Лобанович догадывался, что подловчий Баранкевич поднял в доме бурю, но не стал расспрашивать свою гостью, а сама пани подловчая почему-то ничего не говорила о том, что ее так расстроило, ни в чем не обвиняла мужа, а только повторяла, что ей тяжело вообще.
— Что же вам посоветовать? — спросил Лобанович. — Если у вас есть куда поехать, то что же, поезжайте. Я на вашем месте не примирился бы с такой жизнью. Какая же это жизнь!
— Вы знаете характер пана подловчего?
— Я слыхал. Ну что же поделаешь, если у человека такой характер.
— Ох, мой паночку! Как трудно ему угодить! Ну, пускай я негодная, но ведь он и первую жену в могилу вогнал, и меня вгонит. — Пани подловчая плакала, — И все я виновата. Чэсь плохо ведет себя — я в ответе. То одно не так, то другое не этак… Что бы ни произошло, все я виновата.
Лобанович не знал, что сказать, какой дать совет.
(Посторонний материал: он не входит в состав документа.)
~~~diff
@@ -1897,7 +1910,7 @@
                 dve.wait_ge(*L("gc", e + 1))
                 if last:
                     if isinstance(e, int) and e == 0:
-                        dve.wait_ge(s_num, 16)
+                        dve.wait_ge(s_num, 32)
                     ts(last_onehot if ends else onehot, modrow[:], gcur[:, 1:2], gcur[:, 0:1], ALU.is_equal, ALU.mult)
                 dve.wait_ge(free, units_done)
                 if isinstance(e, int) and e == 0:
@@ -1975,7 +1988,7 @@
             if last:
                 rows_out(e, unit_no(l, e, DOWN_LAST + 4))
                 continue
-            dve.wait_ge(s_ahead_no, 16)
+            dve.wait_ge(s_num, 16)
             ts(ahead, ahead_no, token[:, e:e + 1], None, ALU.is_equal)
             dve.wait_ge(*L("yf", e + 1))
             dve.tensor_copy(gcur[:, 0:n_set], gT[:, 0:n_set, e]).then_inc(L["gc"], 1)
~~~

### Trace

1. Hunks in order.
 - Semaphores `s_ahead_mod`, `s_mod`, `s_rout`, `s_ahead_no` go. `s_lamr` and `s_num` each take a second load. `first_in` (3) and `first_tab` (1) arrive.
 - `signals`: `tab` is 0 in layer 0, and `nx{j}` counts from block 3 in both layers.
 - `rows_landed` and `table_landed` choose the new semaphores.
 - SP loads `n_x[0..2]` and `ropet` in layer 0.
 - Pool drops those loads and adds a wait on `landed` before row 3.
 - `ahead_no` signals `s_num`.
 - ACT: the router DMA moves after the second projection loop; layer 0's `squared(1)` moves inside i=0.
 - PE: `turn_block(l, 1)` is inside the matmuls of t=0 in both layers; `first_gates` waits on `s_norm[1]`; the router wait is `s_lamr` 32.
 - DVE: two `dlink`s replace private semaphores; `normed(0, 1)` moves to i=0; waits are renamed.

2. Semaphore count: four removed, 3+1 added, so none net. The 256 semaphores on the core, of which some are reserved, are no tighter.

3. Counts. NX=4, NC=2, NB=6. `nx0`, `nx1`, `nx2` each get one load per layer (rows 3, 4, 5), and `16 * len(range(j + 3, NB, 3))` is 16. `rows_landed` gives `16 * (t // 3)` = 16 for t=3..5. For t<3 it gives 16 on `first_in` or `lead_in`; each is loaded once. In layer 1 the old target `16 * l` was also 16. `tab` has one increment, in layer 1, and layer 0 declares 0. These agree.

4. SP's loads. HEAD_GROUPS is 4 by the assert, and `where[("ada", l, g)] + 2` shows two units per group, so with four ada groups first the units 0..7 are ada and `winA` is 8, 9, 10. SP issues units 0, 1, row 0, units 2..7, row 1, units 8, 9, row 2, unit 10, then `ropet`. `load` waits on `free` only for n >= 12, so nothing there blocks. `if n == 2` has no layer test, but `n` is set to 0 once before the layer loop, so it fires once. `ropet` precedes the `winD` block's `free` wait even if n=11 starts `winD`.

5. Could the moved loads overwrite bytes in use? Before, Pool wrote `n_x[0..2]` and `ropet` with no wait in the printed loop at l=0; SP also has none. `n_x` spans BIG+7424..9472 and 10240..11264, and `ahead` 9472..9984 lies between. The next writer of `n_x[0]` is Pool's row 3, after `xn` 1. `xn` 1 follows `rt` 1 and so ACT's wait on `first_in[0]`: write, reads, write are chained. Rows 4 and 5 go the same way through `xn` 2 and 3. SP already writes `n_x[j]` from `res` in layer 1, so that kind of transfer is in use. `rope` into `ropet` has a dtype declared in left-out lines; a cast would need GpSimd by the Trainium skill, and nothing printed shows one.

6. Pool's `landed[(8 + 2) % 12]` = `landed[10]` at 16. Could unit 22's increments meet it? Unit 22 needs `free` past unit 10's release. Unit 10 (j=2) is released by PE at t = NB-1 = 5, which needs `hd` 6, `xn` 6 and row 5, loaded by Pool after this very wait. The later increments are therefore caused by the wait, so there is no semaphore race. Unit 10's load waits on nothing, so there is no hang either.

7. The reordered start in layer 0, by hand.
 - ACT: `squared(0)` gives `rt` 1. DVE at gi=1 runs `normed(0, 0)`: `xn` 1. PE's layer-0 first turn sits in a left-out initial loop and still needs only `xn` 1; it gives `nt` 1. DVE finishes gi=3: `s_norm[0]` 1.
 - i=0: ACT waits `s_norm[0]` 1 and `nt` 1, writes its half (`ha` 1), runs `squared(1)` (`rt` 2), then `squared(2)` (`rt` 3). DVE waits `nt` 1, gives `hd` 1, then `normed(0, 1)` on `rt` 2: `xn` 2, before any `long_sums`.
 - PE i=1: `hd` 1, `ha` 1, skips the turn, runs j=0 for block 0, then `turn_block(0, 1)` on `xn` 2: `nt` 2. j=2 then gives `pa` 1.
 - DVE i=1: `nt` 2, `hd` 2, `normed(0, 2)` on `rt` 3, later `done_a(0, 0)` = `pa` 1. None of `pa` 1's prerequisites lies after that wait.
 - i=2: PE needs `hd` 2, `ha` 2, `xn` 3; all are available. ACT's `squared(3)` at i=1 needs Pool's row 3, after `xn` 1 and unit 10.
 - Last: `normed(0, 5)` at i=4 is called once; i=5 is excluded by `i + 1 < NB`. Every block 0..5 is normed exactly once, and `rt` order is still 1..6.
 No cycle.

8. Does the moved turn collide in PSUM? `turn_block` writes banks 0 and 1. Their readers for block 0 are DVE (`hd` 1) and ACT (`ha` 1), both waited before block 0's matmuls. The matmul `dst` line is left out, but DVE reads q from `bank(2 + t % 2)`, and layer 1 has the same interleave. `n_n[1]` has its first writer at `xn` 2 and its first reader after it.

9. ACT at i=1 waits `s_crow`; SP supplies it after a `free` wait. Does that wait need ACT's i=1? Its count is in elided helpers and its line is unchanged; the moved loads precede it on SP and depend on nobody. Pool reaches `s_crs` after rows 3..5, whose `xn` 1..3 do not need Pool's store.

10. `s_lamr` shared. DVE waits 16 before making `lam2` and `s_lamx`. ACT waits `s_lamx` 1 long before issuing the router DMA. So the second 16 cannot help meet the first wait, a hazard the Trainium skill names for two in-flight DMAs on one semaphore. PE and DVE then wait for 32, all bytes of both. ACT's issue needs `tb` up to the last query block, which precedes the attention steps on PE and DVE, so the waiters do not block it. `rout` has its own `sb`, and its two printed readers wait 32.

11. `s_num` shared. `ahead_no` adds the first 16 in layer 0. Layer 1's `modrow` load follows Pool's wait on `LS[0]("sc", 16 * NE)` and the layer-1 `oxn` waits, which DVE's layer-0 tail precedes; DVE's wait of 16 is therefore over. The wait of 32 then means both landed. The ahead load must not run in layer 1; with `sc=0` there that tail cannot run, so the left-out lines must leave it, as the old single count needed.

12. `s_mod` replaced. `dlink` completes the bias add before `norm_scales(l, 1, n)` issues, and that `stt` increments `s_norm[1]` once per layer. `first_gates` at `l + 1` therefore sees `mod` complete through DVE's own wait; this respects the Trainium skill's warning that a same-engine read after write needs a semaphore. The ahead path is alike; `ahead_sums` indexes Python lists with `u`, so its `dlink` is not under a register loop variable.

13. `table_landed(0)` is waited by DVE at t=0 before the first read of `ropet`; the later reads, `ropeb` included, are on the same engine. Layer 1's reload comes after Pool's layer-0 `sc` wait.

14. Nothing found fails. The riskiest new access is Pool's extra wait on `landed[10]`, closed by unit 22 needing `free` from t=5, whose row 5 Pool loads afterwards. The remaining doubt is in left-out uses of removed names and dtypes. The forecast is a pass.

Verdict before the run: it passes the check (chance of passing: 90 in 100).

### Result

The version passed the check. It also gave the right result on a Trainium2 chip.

Пани подловчая выплакалась, излила всю свою печаль и горе и немного успокоилась. Улыбаясь сквозь слезы, она просила Лобановича ничего и никому не говорить. Она еще раз повторила, что только с ним поговорила откровенно, поделилась своим горем, потому что считает его очень добрым, совсем родным человеком, простилась и ушла, прося прощения.
Лобанович вздохнул с облегчением, — ему очень тяжело было слушать эту исповедь, тем более что он не мог ей ничем помочь.